In the listing below, how many lines hold the string "decides"? Reply with the number and nothing else.

- _EXTRACTED INFORMATION_
──────────
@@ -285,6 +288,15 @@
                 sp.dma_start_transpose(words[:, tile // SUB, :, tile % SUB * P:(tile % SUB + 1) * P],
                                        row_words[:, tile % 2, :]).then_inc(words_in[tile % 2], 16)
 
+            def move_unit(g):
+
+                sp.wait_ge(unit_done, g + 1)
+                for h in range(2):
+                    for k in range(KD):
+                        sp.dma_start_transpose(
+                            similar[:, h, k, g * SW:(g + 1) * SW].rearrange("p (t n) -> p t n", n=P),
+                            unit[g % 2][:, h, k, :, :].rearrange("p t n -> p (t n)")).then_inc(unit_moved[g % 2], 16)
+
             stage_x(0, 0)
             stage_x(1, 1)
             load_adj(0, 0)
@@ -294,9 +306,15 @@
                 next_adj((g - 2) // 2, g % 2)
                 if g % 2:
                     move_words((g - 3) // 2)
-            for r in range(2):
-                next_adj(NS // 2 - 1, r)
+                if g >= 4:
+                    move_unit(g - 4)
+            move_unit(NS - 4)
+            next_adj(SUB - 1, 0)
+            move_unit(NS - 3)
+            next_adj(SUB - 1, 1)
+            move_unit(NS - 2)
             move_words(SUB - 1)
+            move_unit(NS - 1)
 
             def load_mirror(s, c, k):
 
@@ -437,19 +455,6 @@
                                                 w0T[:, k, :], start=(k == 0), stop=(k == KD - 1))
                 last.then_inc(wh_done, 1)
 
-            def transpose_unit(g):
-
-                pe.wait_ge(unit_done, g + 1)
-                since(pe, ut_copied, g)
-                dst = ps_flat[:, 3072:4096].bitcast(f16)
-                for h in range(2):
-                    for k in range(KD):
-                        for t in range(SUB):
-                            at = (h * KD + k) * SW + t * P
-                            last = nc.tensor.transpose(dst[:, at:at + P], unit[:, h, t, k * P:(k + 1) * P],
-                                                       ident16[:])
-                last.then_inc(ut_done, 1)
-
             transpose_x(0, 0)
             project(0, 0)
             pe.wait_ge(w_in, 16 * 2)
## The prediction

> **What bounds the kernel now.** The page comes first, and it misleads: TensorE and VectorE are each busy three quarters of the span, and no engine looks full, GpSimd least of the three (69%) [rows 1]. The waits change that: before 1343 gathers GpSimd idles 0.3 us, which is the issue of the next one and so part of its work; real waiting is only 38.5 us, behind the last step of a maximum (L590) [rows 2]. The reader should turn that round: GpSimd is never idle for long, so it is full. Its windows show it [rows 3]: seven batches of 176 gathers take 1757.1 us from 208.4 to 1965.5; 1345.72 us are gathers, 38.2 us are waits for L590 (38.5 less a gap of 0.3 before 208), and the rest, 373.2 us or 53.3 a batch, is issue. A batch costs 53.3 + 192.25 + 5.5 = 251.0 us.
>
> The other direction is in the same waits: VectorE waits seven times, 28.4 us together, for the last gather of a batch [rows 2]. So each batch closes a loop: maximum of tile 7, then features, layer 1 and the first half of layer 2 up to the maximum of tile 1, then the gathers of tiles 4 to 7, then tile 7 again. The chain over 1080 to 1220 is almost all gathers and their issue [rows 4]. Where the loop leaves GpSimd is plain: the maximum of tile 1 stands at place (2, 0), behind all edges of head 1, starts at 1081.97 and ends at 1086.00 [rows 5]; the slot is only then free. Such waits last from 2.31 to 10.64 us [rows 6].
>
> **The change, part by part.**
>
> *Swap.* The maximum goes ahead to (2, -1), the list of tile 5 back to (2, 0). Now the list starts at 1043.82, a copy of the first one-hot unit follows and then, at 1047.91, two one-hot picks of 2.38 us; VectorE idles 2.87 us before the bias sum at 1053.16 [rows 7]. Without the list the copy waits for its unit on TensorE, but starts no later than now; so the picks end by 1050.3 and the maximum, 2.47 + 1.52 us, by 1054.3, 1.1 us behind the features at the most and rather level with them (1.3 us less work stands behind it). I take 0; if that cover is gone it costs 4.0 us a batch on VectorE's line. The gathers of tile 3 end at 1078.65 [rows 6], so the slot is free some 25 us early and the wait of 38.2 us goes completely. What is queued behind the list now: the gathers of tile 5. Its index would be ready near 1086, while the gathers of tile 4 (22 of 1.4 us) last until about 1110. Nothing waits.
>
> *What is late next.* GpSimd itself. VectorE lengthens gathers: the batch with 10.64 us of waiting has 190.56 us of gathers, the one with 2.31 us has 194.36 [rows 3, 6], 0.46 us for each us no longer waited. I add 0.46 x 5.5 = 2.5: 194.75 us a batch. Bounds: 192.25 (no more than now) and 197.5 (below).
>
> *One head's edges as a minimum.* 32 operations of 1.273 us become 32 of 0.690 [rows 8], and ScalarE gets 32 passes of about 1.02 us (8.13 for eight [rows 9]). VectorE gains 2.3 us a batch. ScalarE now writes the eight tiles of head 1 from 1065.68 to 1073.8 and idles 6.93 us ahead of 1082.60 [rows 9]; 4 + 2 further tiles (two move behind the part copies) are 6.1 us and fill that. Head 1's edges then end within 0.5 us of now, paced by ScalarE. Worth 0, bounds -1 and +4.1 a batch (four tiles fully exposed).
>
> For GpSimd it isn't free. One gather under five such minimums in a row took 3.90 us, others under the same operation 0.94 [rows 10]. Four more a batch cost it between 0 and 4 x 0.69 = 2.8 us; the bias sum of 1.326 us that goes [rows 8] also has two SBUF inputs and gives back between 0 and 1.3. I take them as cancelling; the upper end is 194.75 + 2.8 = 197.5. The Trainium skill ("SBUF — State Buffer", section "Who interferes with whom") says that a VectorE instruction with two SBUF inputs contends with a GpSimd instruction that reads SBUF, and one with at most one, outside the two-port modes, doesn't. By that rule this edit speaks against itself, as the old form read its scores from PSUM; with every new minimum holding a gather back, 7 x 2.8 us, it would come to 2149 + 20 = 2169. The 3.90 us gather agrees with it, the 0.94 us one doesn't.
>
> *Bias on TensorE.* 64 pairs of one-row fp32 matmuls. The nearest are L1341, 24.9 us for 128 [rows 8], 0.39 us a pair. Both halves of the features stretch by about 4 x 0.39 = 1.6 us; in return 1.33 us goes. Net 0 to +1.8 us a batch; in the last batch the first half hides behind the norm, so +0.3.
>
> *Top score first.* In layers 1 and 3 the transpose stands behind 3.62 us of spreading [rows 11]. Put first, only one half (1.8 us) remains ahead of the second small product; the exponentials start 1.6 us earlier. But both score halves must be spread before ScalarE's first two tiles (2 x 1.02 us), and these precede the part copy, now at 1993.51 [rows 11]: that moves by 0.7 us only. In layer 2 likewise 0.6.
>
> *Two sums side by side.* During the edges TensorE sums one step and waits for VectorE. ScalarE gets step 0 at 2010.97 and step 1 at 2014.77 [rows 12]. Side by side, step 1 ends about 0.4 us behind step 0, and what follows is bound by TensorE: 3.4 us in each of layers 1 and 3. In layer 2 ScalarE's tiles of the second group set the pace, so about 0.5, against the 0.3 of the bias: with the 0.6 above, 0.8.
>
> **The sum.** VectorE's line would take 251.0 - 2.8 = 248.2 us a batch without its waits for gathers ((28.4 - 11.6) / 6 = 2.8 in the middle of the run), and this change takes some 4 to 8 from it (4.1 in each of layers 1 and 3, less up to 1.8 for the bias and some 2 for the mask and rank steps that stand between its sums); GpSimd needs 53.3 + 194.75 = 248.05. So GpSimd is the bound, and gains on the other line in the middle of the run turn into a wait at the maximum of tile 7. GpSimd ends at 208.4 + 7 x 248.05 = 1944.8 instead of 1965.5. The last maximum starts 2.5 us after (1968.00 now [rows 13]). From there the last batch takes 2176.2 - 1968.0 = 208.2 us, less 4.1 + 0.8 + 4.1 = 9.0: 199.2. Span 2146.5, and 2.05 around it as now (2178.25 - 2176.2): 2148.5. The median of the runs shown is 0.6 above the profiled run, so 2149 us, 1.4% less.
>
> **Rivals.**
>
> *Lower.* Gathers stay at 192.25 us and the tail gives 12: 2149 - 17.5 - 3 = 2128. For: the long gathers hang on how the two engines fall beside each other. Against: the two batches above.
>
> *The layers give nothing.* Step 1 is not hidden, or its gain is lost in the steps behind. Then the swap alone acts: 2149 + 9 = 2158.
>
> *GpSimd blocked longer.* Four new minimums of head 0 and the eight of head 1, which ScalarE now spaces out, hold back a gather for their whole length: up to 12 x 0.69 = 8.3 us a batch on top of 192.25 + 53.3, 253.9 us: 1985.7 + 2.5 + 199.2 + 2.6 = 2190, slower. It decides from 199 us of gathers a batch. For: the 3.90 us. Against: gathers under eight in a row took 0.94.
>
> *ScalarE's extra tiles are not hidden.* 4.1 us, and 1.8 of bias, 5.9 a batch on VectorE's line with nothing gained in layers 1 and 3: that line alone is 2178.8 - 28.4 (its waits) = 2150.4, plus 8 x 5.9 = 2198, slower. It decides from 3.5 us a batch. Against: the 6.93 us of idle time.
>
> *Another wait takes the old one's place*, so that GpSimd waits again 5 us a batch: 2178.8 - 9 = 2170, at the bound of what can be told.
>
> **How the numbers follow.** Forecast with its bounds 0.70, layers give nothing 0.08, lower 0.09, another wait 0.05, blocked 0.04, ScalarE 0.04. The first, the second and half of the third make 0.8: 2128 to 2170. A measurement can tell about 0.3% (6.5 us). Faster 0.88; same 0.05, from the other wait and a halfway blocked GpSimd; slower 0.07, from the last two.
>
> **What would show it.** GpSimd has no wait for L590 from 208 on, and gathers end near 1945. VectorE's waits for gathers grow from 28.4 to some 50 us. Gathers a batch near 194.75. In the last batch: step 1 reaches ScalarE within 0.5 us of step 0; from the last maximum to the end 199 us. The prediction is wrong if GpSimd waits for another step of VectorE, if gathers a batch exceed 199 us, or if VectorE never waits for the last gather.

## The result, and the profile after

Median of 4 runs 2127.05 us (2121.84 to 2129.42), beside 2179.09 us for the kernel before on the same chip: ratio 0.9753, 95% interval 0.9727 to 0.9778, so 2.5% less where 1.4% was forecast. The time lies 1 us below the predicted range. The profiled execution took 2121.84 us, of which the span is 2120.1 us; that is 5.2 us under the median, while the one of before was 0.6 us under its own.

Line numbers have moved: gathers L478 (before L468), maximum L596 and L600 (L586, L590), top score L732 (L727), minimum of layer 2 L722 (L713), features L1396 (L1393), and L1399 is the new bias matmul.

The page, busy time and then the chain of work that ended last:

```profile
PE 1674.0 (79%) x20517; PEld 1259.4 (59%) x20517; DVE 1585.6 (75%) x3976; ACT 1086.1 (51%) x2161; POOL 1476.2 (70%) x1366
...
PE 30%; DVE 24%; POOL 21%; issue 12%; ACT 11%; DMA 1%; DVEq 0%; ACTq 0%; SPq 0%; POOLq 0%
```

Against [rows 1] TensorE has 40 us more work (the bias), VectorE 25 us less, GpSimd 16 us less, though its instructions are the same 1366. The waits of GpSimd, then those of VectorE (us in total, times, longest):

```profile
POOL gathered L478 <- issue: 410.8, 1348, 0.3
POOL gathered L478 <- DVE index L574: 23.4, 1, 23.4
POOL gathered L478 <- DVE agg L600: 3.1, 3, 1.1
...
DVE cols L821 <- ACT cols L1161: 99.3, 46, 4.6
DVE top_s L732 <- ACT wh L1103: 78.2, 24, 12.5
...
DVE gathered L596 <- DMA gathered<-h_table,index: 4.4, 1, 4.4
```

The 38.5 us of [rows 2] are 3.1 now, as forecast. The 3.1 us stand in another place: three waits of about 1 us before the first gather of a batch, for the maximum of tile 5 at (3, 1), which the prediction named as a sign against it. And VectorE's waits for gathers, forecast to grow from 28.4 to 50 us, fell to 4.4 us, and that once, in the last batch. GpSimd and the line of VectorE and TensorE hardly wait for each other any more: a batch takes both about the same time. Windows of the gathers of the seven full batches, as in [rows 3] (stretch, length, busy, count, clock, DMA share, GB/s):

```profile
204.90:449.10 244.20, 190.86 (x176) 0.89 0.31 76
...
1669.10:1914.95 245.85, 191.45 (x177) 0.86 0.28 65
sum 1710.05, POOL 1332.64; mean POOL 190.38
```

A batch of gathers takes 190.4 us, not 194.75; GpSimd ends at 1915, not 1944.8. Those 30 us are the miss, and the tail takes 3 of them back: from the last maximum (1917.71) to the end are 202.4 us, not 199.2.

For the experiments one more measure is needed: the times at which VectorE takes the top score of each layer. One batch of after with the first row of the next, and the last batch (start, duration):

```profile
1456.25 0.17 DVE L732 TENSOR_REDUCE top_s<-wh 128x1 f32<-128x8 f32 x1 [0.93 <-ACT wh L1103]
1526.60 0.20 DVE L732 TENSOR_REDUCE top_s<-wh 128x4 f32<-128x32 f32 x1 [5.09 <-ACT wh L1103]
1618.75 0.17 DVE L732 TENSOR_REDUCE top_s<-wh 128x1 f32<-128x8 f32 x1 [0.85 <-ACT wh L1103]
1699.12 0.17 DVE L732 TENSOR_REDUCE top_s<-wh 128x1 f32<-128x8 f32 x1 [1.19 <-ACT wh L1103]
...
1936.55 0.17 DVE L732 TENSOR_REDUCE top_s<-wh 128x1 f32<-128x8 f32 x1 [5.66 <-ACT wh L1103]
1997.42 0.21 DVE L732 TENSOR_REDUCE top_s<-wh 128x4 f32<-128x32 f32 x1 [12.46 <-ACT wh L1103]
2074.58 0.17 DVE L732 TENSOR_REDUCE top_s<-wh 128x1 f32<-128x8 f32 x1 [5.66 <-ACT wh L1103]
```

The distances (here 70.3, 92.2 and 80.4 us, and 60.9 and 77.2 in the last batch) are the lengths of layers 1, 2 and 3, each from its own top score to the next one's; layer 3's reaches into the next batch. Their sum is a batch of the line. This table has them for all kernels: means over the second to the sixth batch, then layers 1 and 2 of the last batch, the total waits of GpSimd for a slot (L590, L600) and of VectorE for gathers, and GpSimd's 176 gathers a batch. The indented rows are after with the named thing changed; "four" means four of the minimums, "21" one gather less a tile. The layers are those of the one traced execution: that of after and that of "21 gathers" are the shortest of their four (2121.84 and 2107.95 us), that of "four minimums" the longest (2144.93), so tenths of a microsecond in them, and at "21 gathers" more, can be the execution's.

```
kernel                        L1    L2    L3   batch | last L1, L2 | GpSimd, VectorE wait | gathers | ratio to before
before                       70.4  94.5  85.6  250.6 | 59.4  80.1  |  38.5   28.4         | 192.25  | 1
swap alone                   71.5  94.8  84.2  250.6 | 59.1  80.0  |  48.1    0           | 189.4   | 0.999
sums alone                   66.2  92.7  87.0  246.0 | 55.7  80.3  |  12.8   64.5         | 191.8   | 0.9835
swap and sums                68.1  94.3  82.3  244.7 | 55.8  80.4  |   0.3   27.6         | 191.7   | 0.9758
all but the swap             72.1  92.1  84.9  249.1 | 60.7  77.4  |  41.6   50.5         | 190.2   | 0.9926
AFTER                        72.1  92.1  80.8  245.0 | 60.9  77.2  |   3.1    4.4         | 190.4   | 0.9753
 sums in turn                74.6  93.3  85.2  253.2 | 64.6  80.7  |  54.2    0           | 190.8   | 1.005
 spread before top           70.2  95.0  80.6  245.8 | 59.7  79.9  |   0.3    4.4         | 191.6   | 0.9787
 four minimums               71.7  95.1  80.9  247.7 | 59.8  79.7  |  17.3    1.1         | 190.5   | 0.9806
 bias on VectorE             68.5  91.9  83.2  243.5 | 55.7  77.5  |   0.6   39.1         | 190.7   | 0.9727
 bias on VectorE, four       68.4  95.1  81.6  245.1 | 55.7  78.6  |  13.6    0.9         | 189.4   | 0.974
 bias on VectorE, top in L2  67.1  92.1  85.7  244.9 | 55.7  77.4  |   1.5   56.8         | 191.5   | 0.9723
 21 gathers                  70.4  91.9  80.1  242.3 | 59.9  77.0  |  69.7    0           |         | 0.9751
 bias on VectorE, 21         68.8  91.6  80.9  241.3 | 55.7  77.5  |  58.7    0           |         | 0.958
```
──────────
- _OUTPUT_
2